Yes removing the lower honeycomb in a 1G MAF will lean it out some but not a lot. The stock a/f ratio is actually quite rich and could use a little leaning. 550s will richen the a/f ratio a lot more then removing the lower honeycomb will. When you go to 550s you get an S-AFC or equivalent.

"i do NOT want an afc. I am trying to keep this car simple so it is fun to drive and always goes fast. I see everyone with those AFC's always being out of tune when weather goes from 70 degrees to 90 degrees. car back firing, etc. thats just a headache i dont need. nor do i have the patience or money to go that route. maybe one day down the road. "

That is not an accurate representation of most cars with the AFC installed. I know because I have one.
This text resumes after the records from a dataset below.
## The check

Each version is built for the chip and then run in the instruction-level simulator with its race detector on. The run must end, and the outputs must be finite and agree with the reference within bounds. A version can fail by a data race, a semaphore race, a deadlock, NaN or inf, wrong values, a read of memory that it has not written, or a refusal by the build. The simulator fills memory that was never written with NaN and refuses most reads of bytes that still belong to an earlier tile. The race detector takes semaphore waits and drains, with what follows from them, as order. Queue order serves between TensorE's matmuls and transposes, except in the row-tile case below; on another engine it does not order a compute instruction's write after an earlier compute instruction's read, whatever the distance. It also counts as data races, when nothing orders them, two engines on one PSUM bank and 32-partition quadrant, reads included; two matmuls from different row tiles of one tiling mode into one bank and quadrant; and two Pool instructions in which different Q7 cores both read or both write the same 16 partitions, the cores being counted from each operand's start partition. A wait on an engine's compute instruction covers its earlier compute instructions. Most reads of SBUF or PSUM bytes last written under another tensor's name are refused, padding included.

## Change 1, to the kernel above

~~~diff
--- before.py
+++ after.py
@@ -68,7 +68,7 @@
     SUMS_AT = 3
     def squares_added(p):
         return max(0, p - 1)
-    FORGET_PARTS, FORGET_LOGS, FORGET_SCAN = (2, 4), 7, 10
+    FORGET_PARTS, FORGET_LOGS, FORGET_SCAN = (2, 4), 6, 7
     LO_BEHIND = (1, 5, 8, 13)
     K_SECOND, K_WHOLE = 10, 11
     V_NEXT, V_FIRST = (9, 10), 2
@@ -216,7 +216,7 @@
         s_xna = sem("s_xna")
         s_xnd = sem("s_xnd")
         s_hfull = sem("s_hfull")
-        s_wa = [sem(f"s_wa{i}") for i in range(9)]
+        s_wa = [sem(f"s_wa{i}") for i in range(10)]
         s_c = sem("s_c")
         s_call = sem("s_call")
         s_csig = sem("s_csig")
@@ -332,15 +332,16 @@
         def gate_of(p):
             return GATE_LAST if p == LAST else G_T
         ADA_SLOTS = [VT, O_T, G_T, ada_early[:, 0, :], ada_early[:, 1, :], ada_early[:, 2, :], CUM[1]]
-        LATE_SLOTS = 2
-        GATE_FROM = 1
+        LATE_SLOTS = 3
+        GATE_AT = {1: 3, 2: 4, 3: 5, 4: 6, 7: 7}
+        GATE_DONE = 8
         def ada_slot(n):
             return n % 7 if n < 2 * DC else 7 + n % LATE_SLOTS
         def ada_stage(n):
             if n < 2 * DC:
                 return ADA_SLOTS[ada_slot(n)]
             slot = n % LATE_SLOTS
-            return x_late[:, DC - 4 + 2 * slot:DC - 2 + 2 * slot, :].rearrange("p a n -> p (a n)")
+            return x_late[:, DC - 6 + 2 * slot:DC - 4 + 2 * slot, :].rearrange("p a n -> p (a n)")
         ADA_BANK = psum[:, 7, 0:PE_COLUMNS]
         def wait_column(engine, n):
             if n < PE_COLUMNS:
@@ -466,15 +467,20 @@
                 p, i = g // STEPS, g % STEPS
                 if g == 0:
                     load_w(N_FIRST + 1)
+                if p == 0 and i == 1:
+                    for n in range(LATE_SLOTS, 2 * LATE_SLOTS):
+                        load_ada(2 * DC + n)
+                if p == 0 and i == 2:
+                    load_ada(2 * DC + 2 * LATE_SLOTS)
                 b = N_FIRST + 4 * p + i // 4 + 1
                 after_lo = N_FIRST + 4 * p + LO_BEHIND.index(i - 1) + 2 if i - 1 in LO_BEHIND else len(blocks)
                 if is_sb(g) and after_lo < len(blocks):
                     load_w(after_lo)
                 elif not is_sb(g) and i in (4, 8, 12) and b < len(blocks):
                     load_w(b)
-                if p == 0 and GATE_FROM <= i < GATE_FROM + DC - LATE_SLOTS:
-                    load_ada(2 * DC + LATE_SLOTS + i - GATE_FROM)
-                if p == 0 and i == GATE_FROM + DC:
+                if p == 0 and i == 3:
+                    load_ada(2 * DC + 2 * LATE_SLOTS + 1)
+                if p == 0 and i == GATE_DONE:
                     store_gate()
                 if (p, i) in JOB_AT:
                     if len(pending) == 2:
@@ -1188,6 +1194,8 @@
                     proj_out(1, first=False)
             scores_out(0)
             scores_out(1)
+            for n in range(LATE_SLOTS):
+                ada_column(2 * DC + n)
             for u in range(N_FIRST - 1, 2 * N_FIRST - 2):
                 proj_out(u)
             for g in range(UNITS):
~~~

I think you should go do some research on them before you make comments like that. BTW if you add a resistance to the IAT you are also going to make your car less able to react to changes in temp so your reasoning not to go to AFC should apply to this mod too... why doesn't it?

What are your o2 sensor values all the way thru a 3rd gear pull?
 
well my base timing is set at 10 degrees so i'll try turning that back to 5 degrees and see what i come up with.
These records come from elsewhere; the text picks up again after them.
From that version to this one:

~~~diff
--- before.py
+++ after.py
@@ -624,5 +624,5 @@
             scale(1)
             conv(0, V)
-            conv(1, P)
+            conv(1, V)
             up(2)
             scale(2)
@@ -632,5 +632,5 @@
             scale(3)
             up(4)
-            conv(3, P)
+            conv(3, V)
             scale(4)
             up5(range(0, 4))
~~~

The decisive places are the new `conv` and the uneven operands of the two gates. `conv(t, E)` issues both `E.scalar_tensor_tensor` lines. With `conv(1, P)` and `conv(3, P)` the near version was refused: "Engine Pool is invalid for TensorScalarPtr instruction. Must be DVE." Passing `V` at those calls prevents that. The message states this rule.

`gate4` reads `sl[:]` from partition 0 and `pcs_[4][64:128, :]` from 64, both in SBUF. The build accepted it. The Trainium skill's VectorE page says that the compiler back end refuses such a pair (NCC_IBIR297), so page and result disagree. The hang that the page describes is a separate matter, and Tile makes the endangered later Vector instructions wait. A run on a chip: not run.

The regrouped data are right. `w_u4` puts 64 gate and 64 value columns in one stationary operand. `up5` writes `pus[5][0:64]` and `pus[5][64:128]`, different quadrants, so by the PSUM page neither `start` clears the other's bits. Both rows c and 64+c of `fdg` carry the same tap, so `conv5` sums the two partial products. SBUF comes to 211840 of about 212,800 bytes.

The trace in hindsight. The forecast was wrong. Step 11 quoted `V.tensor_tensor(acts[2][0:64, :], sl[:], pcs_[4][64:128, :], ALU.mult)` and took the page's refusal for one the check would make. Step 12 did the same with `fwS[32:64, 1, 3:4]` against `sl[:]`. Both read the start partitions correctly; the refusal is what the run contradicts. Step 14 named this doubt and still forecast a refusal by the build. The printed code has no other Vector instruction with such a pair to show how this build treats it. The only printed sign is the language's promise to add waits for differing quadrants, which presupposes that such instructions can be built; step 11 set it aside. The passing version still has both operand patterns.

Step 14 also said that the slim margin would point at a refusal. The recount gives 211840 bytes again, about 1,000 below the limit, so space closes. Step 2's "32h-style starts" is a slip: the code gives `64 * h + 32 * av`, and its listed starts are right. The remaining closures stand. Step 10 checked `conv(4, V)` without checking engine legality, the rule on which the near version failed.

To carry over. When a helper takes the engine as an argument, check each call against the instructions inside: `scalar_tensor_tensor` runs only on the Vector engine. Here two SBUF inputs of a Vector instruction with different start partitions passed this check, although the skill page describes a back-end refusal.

the o2 readings i was getting were .87-.89.... before most of these mods it was around .92. the o2 sensor is old and i should probably pick up a new one. knock continues to get worse as RPMS climb and my timing goes down hill from 4000 rpm. down to around 8-10.

i'll try putting the timing at 5 degrees base and see what happens, then i'll back in the screw if that doesnt work. and as last resort i will put that 10K pot inline.

i'll let u know if i see any differences
 
Originally posted by Grizzly Racing
well my base timing is set at 10 degrees so i'll try turning that back to 5 degrees and see what i come up with.

I'm thinking that's it. 10* is way to high with no fuel control to speak of. In some cases, even with fuel control, and plenty of volume, this still poses a problem.
 
batmangsx..... you were right on the money with the timing.

i set the timing to 5 degrees base.

did a full pull. my o2 shot upto .96 volts. and my knock was ZERO all the way to redline.

thanks for the help. now i'm off to turn up the boost.